What makes the Core i7 860 so interesting is that it's priced on par with everybody's favorite Nehalem: the Core i7 920. The 870 has great turbo modes, but it's nearly twice the price of the 860. The Core i5 750 wins in the price department, but it lacks Hyper Threading - part of what makes Nehalem so tasty in the first place. The 860 effectively gives us the best of both worlds, hence the focus on it for today's review.

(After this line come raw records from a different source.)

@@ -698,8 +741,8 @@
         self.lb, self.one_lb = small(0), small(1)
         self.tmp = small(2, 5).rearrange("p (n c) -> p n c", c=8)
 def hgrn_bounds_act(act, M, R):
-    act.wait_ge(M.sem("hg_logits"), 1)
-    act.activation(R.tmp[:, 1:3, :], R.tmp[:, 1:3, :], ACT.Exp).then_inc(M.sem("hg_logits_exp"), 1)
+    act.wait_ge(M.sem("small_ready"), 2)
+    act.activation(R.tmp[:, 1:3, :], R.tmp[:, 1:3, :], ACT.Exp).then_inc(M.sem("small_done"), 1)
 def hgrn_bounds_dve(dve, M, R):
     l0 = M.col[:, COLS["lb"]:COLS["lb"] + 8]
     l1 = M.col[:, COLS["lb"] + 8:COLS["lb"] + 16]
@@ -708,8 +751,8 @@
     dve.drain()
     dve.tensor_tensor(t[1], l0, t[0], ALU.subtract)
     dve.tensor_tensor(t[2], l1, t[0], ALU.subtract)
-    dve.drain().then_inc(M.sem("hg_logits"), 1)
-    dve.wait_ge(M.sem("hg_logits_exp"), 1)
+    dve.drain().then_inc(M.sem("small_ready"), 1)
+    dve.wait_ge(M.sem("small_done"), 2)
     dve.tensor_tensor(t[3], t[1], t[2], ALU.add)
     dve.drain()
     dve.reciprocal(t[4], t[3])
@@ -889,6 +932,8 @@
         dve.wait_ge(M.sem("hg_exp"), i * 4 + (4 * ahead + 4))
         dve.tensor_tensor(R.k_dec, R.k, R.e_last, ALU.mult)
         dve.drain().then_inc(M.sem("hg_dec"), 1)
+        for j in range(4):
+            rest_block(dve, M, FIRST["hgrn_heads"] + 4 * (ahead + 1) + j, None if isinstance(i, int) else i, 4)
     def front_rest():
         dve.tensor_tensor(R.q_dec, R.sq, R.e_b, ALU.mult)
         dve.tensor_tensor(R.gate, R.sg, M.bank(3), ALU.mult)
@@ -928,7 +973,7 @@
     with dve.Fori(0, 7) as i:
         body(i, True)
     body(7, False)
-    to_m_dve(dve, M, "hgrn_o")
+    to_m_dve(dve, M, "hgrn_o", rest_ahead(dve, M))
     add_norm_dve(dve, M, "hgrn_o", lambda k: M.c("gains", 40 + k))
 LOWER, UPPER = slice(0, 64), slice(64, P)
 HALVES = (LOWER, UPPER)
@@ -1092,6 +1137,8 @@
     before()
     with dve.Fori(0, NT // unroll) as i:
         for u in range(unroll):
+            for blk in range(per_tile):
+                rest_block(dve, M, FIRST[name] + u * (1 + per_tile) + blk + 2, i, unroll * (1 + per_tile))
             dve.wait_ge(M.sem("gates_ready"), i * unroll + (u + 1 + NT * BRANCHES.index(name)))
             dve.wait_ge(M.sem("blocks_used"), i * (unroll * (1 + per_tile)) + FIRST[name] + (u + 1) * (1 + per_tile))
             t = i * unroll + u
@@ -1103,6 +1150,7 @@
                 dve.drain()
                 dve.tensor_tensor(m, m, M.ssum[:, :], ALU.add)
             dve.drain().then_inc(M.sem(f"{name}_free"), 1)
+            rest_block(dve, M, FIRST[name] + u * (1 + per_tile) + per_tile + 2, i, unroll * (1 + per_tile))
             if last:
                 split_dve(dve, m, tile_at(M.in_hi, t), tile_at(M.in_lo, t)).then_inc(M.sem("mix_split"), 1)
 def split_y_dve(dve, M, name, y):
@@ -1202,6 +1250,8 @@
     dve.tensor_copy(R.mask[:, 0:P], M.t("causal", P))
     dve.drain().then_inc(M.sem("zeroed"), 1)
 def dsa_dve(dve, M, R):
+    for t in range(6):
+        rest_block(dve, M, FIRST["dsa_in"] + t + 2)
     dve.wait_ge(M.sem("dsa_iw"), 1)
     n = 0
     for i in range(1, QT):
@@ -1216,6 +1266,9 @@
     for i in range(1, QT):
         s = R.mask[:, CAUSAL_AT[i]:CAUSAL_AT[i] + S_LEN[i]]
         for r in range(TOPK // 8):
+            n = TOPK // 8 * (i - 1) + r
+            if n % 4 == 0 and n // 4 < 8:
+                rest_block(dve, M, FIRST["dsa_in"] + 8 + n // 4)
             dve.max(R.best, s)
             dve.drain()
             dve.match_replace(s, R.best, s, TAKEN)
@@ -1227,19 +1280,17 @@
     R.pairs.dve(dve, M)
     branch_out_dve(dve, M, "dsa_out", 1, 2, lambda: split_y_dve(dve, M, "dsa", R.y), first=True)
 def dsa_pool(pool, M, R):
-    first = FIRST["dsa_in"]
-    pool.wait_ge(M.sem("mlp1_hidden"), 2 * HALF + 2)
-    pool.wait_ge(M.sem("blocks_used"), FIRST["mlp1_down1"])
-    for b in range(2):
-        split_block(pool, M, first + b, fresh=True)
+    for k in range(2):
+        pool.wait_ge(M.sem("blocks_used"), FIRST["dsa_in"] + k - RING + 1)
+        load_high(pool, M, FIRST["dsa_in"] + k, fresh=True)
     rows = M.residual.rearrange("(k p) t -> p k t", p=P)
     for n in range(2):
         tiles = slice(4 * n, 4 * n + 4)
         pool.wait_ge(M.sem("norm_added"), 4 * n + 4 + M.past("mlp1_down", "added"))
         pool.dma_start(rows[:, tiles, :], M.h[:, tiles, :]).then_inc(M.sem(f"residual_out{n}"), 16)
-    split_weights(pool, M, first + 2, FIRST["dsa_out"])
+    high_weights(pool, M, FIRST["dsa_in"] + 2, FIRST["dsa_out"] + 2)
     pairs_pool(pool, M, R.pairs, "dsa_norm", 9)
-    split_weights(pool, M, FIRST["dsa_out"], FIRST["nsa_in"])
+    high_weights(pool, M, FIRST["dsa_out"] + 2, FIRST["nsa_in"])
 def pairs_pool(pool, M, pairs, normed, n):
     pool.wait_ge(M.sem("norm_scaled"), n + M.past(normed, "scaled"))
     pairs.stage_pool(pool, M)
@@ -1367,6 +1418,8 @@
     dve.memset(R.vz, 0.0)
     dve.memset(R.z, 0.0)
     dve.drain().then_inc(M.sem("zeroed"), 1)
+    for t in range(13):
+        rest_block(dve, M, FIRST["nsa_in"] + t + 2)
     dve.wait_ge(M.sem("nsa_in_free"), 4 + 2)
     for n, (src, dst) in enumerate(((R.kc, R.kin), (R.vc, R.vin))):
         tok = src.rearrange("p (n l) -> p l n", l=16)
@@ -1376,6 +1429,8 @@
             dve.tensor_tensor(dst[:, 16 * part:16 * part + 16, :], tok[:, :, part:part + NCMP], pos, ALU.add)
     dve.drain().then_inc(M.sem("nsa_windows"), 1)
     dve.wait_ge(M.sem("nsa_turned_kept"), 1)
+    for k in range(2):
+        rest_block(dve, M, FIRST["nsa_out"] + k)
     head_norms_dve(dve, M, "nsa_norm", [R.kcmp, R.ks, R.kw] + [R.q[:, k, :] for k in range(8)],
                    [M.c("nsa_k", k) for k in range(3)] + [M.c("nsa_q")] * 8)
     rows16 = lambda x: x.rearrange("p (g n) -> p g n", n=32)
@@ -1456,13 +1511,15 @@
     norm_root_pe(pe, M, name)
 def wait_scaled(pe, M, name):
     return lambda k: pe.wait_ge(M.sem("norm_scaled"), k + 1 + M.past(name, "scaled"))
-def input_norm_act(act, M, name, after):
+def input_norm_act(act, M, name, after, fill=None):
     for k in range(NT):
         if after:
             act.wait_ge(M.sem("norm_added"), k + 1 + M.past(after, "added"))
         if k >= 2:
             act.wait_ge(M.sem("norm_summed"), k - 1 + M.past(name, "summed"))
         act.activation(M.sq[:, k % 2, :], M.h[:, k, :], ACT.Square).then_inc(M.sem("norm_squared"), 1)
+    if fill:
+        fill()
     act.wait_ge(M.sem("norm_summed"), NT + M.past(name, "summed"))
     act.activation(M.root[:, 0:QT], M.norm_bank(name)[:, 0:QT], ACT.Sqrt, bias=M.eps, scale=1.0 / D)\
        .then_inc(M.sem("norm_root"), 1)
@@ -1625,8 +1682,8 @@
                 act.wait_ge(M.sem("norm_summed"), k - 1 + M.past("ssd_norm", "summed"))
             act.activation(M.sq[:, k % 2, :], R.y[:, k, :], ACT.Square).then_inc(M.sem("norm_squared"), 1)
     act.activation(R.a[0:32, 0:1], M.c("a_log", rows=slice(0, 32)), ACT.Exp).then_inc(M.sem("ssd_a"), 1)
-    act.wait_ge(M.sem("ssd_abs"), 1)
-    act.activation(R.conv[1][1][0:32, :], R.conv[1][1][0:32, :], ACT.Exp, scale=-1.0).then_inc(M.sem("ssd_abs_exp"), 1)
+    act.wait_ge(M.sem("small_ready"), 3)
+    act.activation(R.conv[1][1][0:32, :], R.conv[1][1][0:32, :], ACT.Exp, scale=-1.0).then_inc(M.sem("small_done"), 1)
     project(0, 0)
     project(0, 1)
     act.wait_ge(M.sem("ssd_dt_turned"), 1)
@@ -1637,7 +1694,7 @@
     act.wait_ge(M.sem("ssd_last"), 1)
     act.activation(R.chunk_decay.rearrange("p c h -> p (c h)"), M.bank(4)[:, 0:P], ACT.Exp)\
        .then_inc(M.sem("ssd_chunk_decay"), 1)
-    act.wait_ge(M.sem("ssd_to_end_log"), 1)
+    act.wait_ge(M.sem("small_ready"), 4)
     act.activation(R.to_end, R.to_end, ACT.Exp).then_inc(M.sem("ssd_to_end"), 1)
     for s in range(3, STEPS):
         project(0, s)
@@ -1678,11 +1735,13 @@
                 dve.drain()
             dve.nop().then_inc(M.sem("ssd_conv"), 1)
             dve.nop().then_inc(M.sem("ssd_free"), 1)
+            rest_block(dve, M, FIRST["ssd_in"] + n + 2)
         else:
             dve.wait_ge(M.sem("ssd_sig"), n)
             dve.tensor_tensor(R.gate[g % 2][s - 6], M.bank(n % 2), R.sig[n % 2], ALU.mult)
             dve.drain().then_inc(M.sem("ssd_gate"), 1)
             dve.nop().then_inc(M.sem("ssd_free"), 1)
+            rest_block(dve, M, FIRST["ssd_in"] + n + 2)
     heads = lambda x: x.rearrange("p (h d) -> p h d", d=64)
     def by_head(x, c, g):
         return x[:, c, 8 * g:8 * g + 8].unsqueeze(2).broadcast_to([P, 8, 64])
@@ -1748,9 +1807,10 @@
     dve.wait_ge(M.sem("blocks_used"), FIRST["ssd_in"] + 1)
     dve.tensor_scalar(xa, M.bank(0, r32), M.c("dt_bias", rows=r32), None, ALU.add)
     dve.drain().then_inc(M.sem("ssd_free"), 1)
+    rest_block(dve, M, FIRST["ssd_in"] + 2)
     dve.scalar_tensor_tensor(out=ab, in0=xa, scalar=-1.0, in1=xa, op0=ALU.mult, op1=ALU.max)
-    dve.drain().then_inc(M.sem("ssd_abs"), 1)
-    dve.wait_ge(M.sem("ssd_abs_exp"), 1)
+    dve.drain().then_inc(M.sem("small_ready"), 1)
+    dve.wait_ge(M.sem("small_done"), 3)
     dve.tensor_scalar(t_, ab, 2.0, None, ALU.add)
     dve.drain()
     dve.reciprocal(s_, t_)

I had a few mistakes in my original version of this table, but below you can see the turbo modes offered by the 860. They're not quite as nice as the 870, but the chip is also half as expensive. You'll also see that like the 750 you only get a single bin improvement with 3 or 4 cores active, but like the 870 you get 4 and 5 extra speed bins in the dual and single active core situations:

Max Speed Stock 4 Cores Active 3 Cores Active 2 Cores Active 1 Core Active
Intel Core i7 870 2.93GHz 3.20GHz 3.20GHz 3.46GHz 3.60GHz
Intel Core i7 860 2.80GHz 2.93GHz 2.93GHz 3.33GHz 3.46GHz
Intel Core i5 750 2.66GHz 2.80GHz 2.80GHz 3.20GHz 3.20GHz

 

I've explained turbo mode in great detail here. In short, Lynnfield's PCU (Power Control Unit) looks at the number of cores active, shuts down those that are inactive, and uses the thermal savings to boost the clock speed of the active cores - all within the operating specs of the processor. Unless you're overclocking, turbo will never compromise system stability in search of greater performance.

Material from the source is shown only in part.